We have investigated the structural properties of Bragg reflectors grown by molecular beam epitaxy. The reflectors consist of quarter‐wavelength stacks of AlAs/ AlxGa1−xAs. We find a strong dependence of the interface quality on the substrate growth temperature, the Al composition in the ternary alloy, and the presence of impurities in AlAs. We have classified the interface disorder into two categories: interface roughness and structural waviness. We ascribe interface roughness to the segregation of oxygen during AlAs growth. The structural waviness originates from differing surface migration kinetics of Al and Ga which results in phase separation during growth of AlGaAs.
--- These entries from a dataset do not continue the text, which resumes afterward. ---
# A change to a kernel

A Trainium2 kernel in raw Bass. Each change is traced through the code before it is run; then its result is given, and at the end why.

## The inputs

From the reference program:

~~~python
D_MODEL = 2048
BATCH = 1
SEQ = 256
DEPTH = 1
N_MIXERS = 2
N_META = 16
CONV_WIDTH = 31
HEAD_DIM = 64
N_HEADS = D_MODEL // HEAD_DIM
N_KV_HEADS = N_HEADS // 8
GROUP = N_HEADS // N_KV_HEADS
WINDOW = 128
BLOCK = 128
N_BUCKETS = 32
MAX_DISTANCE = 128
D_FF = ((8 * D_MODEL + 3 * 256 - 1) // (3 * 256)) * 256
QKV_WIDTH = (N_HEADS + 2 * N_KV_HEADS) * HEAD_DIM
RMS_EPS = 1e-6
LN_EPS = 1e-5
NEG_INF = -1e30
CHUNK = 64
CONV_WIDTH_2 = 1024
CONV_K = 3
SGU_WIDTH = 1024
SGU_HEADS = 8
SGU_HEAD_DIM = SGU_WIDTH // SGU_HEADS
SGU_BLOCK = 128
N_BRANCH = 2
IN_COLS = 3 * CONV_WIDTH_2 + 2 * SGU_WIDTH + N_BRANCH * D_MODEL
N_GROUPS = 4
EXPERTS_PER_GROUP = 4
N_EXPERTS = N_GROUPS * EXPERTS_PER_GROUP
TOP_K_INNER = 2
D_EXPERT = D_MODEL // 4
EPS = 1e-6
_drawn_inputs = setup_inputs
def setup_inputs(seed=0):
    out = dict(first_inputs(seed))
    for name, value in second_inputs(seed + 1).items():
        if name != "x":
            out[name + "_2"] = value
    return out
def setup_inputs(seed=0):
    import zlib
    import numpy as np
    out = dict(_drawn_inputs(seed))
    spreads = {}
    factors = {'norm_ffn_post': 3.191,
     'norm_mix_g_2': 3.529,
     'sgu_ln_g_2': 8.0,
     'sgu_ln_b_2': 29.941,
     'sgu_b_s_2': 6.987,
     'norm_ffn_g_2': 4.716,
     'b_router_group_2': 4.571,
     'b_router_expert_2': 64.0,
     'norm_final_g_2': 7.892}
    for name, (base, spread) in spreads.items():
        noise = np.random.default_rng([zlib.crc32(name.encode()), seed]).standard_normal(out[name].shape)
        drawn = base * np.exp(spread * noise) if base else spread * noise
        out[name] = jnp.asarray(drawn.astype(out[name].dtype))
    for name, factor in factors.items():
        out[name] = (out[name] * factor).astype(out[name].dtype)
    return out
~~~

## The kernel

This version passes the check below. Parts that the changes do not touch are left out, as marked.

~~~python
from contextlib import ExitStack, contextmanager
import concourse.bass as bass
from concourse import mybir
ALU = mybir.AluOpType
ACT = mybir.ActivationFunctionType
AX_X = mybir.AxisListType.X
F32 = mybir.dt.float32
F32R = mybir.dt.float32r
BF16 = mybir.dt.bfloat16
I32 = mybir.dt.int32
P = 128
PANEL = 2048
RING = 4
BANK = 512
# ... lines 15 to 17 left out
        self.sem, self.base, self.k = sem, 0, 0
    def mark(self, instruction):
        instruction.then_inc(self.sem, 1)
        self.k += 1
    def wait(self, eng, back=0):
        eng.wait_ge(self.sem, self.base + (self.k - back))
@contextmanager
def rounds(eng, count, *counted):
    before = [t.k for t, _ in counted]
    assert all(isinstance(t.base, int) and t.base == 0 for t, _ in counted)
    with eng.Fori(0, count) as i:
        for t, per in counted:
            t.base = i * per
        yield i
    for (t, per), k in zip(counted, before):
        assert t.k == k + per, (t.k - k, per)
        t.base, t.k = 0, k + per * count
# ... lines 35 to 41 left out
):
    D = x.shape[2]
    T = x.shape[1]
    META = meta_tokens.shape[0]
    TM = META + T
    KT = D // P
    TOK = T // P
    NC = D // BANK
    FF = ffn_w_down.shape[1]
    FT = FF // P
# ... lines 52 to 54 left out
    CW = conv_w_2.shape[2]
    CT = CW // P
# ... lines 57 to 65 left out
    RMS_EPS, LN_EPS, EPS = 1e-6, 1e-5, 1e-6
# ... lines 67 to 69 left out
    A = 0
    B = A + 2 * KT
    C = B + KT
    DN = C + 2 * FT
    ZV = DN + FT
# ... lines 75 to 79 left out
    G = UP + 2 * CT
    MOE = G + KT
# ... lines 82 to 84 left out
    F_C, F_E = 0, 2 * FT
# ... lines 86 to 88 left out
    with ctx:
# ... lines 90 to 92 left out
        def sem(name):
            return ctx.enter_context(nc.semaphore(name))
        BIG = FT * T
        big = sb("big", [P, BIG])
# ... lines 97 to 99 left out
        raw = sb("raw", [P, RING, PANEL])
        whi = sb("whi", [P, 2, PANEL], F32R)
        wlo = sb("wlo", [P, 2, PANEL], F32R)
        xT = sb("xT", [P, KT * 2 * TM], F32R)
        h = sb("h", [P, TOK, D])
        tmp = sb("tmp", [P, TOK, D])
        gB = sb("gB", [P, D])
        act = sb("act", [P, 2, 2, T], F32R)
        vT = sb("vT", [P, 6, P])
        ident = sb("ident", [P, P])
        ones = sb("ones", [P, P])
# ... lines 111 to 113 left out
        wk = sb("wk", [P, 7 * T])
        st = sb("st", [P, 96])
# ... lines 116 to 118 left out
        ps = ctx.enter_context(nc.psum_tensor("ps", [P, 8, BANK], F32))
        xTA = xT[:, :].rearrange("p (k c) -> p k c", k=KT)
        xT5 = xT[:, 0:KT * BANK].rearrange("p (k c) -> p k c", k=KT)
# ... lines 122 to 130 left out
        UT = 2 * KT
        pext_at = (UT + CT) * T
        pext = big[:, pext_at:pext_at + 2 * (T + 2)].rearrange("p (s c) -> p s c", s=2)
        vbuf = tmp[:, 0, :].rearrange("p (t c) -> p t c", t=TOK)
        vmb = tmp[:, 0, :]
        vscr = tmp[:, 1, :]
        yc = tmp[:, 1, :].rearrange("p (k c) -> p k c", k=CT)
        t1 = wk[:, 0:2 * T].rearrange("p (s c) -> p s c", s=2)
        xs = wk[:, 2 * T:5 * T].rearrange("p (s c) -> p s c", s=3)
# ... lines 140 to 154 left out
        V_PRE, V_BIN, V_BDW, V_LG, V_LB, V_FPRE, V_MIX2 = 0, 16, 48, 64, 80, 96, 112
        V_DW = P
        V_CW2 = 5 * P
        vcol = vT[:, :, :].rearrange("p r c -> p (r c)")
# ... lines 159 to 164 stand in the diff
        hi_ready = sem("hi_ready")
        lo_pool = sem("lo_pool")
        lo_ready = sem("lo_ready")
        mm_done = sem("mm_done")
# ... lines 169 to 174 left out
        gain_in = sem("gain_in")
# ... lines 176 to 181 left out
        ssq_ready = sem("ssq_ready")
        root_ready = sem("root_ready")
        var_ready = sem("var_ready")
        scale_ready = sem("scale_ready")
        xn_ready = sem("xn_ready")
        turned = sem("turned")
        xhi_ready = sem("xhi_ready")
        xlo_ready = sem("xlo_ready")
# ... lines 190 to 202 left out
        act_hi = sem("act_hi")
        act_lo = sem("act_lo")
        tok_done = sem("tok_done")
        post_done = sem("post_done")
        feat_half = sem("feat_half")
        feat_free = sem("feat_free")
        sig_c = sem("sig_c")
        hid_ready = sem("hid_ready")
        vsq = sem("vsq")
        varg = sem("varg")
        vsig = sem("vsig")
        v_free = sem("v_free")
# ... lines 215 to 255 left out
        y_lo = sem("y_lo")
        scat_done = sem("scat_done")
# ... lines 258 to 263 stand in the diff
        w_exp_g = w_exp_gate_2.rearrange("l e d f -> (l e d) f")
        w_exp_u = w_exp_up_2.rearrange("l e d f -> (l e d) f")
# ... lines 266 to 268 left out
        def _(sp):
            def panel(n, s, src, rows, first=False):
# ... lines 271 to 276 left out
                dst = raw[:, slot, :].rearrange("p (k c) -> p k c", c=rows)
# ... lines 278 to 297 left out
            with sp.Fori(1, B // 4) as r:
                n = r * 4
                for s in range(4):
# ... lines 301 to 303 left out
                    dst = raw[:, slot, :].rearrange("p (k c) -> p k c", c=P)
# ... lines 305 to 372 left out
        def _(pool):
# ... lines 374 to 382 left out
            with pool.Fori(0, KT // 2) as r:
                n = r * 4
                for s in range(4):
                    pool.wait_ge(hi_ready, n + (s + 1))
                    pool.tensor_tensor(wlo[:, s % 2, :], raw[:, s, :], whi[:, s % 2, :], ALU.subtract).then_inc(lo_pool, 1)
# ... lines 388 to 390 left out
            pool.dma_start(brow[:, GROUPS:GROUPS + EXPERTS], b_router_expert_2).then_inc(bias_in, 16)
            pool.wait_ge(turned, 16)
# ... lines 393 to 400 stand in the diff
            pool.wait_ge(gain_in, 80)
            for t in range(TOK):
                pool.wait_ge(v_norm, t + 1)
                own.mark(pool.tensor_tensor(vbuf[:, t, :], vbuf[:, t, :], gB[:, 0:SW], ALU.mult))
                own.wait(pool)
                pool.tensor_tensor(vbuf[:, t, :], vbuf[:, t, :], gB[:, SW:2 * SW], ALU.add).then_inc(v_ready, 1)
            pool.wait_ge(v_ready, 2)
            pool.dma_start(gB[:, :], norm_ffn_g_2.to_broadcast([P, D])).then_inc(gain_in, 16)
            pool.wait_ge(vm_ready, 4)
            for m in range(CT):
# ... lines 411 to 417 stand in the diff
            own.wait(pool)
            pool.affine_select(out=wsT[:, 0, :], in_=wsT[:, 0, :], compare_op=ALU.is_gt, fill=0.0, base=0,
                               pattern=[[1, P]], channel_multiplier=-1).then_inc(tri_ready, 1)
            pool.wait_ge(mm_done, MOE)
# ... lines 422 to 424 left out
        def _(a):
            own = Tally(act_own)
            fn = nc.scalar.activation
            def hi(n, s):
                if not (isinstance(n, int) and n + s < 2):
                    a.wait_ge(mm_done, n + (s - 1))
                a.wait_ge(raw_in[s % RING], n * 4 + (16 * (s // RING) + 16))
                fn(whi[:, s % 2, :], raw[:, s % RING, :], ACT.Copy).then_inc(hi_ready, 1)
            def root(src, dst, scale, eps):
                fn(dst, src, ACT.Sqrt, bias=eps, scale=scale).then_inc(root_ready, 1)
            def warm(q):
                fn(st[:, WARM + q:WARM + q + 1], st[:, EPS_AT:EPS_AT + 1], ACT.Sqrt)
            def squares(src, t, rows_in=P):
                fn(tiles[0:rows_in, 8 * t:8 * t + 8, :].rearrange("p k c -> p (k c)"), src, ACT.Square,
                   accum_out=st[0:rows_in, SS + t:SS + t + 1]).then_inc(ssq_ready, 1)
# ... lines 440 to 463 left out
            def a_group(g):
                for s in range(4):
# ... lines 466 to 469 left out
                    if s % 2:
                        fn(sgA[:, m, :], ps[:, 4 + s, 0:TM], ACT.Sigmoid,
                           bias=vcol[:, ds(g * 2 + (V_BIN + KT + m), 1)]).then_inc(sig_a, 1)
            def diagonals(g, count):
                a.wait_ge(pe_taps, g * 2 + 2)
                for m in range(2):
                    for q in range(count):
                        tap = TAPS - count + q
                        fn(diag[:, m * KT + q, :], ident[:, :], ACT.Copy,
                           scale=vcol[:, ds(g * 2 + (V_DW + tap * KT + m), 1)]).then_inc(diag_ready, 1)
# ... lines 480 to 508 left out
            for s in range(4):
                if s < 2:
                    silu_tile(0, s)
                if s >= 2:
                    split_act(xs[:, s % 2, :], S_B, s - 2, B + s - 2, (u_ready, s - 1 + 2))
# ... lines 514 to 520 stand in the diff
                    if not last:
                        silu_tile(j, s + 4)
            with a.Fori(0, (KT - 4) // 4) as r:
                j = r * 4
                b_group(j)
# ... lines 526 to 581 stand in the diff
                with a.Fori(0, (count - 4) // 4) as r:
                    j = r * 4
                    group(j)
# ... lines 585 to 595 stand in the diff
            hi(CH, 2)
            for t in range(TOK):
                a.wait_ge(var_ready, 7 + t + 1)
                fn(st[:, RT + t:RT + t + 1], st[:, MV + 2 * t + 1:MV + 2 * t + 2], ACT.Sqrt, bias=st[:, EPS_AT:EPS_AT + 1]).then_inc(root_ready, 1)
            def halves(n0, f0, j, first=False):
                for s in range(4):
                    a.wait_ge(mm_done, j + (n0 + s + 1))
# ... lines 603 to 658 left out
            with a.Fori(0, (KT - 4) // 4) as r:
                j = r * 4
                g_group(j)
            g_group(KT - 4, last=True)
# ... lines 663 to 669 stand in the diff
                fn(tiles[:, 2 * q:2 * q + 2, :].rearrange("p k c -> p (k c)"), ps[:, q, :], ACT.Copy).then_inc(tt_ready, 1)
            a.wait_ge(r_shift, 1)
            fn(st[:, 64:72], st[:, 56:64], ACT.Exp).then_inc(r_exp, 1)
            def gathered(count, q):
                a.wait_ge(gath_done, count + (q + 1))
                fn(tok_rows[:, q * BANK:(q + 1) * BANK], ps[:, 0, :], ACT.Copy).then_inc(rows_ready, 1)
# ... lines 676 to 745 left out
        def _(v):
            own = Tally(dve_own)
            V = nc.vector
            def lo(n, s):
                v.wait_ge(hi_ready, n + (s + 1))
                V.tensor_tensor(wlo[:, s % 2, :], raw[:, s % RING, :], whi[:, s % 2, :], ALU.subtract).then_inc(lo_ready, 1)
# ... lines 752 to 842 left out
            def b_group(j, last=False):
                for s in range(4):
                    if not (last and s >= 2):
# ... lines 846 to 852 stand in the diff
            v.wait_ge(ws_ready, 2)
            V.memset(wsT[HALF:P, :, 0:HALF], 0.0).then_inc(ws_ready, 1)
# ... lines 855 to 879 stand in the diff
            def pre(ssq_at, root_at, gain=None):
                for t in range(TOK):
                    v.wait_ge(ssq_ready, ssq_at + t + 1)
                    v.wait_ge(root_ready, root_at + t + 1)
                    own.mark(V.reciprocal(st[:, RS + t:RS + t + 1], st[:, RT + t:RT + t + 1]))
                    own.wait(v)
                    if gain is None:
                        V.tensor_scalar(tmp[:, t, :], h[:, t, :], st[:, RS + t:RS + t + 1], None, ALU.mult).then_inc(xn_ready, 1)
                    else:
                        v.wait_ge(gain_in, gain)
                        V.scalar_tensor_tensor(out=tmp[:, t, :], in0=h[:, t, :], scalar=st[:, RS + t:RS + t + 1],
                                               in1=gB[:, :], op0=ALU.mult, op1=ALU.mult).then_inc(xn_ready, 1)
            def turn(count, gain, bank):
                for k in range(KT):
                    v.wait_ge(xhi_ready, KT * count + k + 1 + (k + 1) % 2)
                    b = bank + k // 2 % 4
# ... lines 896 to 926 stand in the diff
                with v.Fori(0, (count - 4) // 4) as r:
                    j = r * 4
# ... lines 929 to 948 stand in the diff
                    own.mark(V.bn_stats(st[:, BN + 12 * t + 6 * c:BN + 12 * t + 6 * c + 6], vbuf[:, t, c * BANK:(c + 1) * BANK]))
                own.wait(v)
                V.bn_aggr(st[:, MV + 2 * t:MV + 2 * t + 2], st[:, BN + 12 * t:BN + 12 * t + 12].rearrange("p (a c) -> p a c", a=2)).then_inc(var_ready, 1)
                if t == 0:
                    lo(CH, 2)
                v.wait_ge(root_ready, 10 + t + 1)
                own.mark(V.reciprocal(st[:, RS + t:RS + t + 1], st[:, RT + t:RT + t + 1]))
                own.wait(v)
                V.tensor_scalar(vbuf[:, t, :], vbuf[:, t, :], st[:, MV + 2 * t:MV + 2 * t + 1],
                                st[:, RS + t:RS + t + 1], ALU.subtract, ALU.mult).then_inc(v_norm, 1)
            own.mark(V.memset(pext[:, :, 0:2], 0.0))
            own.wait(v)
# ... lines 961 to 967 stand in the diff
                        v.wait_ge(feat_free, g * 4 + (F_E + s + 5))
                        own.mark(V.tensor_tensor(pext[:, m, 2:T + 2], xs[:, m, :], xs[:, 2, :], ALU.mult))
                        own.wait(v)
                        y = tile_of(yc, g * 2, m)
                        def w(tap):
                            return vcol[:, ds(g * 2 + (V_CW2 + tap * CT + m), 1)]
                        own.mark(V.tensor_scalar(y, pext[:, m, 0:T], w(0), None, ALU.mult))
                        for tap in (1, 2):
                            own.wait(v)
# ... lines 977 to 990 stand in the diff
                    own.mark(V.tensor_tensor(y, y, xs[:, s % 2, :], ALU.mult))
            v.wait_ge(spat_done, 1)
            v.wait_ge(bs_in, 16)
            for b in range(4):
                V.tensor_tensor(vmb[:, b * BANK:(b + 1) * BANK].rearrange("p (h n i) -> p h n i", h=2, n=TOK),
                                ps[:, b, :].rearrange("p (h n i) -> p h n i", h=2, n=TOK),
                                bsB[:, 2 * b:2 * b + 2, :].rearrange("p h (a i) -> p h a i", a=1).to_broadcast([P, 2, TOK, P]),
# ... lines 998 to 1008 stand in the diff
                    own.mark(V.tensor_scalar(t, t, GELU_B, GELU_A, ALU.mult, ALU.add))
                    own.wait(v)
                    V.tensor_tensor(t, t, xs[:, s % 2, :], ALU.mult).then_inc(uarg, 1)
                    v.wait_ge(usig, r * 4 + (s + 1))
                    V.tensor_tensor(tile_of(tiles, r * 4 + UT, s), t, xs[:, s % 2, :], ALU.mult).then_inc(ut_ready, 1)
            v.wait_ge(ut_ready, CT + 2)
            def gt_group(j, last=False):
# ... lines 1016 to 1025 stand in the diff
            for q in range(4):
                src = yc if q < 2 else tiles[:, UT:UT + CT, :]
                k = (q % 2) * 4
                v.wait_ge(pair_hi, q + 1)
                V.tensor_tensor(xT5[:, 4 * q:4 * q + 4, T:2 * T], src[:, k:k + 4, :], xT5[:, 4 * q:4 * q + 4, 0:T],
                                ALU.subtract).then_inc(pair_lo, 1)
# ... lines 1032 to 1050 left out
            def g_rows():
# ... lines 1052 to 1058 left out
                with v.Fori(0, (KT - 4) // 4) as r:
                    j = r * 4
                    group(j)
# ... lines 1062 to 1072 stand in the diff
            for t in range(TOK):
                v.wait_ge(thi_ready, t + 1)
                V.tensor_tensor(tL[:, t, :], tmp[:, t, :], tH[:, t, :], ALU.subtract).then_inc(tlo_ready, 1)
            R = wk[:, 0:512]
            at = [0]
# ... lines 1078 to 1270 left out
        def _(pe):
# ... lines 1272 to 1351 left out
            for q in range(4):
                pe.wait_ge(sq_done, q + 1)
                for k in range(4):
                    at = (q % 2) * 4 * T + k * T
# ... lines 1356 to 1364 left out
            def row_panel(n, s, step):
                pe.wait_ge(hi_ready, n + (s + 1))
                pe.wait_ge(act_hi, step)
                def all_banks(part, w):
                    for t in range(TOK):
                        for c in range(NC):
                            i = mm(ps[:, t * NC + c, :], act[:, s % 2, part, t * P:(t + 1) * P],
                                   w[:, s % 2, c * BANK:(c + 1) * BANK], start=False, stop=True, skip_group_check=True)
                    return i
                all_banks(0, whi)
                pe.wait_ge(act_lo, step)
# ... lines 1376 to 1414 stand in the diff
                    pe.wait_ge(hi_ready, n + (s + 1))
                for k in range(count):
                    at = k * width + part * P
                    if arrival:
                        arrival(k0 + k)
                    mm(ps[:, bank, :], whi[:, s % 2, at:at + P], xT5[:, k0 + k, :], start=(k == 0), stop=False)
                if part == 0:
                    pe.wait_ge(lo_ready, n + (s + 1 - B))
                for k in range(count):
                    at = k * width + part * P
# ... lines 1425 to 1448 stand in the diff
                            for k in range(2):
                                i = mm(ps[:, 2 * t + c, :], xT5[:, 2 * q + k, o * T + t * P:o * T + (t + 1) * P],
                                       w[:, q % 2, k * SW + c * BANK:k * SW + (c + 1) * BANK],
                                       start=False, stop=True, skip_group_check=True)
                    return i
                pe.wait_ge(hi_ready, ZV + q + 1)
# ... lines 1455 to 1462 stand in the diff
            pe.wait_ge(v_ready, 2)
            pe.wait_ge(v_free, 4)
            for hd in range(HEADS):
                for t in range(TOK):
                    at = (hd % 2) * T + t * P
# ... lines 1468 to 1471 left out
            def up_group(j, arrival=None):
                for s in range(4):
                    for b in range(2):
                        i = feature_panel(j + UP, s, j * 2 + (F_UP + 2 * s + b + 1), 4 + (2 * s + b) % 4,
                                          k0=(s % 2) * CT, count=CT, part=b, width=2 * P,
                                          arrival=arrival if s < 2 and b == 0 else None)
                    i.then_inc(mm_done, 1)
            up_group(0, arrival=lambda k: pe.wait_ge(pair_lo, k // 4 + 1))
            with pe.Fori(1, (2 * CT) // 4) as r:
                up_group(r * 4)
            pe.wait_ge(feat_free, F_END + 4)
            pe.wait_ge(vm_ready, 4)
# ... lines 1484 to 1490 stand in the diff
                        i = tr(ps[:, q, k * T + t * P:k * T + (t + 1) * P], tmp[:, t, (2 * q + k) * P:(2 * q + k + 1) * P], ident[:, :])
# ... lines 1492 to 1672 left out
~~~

Progress and properties of high-power coherent vertical-cavity surface-emitting laser arrays

We discuss the potential of using coherently-coupled vertical cavity surface emitting laser arrays as high-intensity light sources. In particular, the design and performance of a novel two-dimensional phase-coupled grid Contact vertical cavity Surface Emitting Laser Array (C- SELA) is reported. We discuss the optical properties of the C-SELA; in addition to the usual out-of-phase array mode, we demonstrate in-phase SELA coupling. We introduce a simple physical model to describe our experimental results. Over 1.2 Watt optical power emission is obtained at room temperature from an electrically-excited 10 X 10 C-SELA. This laser array exhibited a low threshold current density of only 600 Amps/cm2 and over 60% single-ended differential quantum efficiency.